Data extracted from a collection:
================
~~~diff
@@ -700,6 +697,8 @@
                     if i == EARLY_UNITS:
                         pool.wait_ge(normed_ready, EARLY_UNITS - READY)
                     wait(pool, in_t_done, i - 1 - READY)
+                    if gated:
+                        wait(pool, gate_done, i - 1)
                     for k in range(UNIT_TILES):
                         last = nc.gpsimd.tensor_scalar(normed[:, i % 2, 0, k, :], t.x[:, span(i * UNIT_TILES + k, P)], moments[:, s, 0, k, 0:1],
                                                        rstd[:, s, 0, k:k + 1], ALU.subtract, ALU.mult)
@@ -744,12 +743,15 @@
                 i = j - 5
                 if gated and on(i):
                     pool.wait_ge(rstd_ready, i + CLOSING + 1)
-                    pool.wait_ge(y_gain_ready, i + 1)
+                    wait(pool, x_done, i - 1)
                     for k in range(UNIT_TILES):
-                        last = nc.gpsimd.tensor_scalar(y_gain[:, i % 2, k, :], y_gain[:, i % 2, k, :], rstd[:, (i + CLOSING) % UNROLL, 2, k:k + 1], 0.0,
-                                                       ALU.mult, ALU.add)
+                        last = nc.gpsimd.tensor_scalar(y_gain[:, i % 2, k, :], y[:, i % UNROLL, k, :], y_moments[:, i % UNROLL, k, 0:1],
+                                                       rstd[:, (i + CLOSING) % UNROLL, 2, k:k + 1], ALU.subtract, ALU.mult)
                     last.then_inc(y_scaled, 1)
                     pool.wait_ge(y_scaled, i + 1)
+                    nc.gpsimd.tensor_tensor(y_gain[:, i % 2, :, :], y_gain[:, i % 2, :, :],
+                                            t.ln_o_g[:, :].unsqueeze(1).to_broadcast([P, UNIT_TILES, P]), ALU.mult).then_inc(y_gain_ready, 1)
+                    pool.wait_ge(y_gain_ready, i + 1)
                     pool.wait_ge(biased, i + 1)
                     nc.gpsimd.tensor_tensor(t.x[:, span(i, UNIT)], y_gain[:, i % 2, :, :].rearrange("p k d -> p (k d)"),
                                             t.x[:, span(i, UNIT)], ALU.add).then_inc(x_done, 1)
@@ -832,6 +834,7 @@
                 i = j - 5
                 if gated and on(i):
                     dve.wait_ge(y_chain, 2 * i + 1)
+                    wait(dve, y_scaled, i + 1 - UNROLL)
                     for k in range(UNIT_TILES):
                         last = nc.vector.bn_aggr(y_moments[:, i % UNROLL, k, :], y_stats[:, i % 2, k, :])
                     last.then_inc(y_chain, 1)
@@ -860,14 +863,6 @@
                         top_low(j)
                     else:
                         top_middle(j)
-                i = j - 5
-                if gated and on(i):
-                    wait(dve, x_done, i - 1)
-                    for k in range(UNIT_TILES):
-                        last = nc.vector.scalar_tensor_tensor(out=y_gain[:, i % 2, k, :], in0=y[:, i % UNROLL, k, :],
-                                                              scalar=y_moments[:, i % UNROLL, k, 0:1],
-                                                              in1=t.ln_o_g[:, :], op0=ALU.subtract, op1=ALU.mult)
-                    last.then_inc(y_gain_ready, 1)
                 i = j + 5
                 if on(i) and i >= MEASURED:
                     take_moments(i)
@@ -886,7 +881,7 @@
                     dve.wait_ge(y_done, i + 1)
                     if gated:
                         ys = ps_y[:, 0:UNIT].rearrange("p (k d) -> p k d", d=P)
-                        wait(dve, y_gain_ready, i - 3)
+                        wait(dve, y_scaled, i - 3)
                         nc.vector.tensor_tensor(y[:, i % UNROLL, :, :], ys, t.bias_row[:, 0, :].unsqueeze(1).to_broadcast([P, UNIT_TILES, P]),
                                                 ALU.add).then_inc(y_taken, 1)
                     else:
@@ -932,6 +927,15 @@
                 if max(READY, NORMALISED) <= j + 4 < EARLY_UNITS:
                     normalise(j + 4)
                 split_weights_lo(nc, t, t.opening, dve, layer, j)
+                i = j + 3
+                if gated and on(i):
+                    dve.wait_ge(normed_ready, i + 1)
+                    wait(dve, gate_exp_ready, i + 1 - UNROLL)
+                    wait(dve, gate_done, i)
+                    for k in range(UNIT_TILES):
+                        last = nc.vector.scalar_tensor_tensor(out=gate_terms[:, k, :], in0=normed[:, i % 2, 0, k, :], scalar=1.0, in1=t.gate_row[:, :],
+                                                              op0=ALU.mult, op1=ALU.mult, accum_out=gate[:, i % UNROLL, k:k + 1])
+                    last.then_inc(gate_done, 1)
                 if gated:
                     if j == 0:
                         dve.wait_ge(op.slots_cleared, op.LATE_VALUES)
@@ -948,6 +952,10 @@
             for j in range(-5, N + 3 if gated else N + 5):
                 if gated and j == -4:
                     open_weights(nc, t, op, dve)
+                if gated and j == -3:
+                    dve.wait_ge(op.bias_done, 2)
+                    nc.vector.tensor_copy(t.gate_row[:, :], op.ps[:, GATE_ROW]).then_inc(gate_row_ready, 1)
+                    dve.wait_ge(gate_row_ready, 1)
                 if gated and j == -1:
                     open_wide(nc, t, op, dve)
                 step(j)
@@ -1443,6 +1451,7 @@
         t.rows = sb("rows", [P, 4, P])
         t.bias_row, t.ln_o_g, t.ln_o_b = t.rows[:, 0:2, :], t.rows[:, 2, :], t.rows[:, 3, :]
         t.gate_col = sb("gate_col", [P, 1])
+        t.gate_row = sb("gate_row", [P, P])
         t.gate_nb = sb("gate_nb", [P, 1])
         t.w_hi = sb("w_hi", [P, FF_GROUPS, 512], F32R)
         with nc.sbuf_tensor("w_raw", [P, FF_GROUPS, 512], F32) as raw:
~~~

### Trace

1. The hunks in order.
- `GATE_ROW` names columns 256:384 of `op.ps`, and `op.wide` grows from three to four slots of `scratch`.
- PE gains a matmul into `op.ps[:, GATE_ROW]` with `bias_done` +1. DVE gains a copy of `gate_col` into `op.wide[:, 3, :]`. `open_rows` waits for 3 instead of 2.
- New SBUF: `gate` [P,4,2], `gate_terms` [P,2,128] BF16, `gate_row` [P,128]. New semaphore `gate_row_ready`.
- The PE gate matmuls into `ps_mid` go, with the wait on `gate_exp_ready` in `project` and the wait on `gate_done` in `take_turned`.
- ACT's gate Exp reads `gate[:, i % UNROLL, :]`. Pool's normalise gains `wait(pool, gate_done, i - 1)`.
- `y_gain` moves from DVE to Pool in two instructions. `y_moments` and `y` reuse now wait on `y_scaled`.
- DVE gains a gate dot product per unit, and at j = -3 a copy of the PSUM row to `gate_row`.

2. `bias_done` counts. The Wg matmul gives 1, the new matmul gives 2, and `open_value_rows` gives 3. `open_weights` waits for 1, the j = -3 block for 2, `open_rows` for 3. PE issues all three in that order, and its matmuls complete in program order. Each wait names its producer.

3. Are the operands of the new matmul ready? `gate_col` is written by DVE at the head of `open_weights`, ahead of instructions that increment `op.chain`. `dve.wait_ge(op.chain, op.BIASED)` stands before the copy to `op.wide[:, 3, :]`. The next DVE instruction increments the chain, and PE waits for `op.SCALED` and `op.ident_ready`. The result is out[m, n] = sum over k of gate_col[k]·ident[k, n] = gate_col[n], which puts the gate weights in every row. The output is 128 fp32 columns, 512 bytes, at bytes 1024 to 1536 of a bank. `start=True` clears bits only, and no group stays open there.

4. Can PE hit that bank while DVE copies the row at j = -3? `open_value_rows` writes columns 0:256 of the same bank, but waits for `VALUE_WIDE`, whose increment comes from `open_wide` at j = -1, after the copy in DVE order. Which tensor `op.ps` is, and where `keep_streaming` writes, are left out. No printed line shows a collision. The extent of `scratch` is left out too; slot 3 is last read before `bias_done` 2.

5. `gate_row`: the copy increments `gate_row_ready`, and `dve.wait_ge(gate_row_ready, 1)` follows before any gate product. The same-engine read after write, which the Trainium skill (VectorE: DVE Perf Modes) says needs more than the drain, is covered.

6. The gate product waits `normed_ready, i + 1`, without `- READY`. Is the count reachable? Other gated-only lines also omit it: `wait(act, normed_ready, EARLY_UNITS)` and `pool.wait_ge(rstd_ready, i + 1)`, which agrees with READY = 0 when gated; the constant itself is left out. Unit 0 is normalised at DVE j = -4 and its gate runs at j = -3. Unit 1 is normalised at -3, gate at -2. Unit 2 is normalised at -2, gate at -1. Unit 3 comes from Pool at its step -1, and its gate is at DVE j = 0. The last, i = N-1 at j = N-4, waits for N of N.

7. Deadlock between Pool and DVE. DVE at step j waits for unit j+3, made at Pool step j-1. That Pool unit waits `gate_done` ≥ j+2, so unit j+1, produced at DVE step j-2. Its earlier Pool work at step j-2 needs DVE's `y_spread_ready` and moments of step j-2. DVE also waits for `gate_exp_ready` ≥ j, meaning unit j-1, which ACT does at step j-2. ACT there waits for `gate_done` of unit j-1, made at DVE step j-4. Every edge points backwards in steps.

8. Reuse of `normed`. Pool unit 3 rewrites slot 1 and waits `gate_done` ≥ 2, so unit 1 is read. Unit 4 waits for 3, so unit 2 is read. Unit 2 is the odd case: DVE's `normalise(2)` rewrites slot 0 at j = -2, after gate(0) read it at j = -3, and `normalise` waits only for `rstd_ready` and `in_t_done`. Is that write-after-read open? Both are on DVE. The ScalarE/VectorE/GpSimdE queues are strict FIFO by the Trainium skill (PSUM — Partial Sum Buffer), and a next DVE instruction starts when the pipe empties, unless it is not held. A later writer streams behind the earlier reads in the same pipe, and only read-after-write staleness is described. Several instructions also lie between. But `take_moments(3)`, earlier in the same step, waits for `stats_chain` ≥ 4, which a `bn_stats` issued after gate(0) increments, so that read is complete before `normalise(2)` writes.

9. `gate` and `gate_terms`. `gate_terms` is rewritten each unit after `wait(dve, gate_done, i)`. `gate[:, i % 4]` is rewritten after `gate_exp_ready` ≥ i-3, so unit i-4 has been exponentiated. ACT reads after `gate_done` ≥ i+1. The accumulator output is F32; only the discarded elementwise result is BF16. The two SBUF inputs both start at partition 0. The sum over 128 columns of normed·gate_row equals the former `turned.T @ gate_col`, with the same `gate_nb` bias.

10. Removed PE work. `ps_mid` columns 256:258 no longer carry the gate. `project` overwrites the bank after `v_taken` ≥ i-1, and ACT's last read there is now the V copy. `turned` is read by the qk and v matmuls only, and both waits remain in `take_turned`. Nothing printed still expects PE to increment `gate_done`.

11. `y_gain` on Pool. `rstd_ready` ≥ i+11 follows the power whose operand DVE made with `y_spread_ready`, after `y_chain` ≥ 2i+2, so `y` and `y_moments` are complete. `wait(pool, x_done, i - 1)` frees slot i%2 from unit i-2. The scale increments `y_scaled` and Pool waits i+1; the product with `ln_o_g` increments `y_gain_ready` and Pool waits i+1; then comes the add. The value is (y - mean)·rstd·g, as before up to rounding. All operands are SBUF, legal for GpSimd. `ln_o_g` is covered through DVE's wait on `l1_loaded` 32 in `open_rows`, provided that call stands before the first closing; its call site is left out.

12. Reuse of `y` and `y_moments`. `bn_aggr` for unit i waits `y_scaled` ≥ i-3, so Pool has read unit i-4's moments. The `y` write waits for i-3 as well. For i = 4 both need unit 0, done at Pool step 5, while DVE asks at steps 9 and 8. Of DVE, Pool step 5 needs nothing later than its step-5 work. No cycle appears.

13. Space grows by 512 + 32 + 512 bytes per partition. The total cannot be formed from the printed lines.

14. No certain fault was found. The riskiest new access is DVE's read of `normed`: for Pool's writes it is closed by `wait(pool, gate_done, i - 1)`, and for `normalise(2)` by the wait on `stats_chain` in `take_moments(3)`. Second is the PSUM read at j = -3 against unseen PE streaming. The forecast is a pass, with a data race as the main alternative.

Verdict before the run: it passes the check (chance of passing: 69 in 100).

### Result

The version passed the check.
================
Task to complete.
Within the records above, determine how many lines contain the word "scratch". Respond with that number and no other text.

The completed task.
2